What classes of stem cells are there?
Stem cells may be pluripotent or multipotent.
- Pluripotent stem cells can give rise to any type of cell in the body except those needed to support and develop a fetus in the womb.
- Stem cells that can give rise only to a small number of different cell types are called multipotent.
Where do stem cells come from?
There are several sources of stem cells. Pluripotent stem cells can be isolated from human embryos that are a few days old. Cells from these embryos can be used to create pluripotent stem cell "lines" —cell cultures that can be grown indefinitely in the laboratory. Pluripotent stem cell lines have also been developed from fetal tissue (older than 8 weeks of development).
In late 2007, scientists identified conditions that would allow some specialized adult human cells to be reprogrammed genetically to assume a stem cell-like state.
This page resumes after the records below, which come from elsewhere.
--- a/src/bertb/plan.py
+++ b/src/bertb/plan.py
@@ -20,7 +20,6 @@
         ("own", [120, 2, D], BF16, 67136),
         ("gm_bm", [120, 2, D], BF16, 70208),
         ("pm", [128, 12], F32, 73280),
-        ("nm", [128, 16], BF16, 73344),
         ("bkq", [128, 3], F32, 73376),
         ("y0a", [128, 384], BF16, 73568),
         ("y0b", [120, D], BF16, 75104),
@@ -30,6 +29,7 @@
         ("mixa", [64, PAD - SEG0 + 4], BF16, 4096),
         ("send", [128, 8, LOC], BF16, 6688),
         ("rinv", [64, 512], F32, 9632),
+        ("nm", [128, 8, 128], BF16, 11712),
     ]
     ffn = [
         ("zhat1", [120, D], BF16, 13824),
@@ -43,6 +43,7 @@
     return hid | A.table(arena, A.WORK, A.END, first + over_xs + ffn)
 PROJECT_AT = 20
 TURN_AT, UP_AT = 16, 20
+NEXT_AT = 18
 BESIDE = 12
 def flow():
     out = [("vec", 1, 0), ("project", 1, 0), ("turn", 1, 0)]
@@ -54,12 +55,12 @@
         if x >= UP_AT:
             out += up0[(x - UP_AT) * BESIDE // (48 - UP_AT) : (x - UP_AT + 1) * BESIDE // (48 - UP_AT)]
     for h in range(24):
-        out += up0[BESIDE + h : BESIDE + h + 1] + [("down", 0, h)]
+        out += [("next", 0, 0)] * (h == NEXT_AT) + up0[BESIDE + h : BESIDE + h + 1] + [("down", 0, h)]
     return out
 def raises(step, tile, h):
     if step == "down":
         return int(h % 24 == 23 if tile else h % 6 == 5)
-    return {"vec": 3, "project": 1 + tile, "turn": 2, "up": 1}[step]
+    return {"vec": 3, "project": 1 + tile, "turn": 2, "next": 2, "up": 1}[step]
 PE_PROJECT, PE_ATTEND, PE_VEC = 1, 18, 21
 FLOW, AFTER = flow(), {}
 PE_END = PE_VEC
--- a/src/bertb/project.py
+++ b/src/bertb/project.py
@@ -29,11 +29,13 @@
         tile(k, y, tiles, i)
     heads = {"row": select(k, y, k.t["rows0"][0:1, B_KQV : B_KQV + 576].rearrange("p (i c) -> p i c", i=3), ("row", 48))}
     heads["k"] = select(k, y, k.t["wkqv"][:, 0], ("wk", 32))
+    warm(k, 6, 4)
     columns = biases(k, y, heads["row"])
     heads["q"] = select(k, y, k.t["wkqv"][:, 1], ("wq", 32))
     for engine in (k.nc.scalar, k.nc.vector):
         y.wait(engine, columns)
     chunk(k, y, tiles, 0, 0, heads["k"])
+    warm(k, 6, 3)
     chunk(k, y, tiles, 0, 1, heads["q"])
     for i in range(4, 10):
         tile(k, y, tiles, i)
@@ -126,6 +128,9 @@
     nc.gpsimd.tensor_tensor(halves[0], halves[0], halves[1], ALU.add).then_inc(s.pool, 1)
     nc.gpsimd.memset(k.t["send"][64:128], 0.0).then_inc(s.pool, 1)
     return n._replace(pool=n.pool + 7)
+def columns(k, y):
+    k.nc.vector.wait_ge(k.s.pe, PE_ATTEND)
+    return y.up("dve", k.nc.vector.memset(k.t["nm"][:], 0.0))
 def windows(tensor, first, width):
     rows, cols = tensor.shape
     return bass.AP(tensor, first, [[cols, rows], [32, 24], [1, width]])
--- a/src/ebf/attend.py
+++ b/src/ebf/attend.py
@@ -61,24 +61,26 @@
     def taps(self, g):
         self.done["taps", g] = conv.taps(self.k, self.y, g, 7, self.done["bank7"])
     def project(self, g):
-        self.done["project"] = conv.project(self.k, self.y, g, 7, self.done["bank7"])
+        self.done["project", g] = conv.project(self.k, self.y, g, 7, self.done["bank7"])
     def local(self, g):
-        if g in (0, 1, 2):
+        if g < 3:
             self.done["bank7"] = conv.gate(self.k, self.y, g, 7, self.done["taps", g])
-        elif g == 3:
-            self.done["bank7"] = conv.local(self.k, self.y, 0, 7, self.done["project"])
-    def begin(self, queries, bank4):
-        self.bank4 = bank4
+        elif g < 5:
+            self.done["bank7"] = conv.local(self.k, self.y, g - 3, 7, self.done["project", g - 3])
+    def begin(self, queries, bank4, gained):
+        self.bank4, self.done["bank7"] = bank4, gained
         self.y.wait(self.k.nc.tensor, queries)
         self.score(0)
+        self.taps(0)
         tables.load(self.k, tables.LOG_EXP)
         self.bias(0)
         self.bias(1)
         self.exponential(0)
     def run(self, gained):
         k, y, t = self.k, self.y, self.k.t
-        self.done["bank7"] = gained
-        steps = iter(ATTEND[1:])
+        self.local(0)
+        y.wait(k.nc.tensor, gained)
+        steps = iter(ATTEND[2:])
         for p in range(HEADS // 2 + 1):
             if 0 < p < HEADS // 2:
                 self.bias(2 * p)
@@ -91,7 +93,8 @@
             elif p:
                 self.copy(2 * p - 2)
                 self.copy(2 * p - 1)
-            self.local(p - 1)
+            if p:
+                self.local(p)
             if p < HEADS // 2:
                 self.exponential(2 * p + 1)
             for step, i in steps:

These stem cells are called induced pluripotent stem cells (iPSCs). IPSCs are adult cells that have been genetically reprogrammed to an embryonic stem cell–like state by being forced to express genes and factors important for maintaining the defining properties of embryonic stem cells. Although these cells meet the defining criteria for pluripotent stem cells, it is not known if iPSCs and embryonic stem cells differ in clinically significant ways. Mouse iPSCs were first reported in 2006, and human iPSCs were first reported in late 2007. Mouse iPSCs demonstrate important characteristics of pluripotent stem cells, including expressing stem cell markers, forming tumors containing cells from all three germ layers, and being able to contribute to many different tissues when injected into mouse embryos at a very early stage in development. Human iPSCs also express stem cell markers and are capable of generating cells characteristic of all three germ layers.
Although additional research is needed, iPSCs are already useful tools for drug development and modeling of diseases, and scientists hope to use them in transplantation medicine. Viruses are currently used to introduce the reprogramming factors into adult cells, and this process must be carefully controlled and tested before the technique can lead to useful treatments for humans. In animal studies, the virus used to introduce the stem cell factors sometimes causes cancers. Researchers are currently investigating non-viral delivery strategies.
Non-embryonic (including adult and umbilical cord blood) stem cells have been identified in many organs and tissues. Typically there is a very small number of multipotent stem cells in each tissue, and these cells have a limited capacity for proliferation, thus making it difficult to generate large quantities of these cells in the laboratory. Stem cells are thought to reside in a specific area of each tissue (called a "stem cell niche") where they may remain quiescent (non-dividing) for many years until they are activated by a normal need for more cells, or by disease or tissue injury. These cells are also called somatic stem cells.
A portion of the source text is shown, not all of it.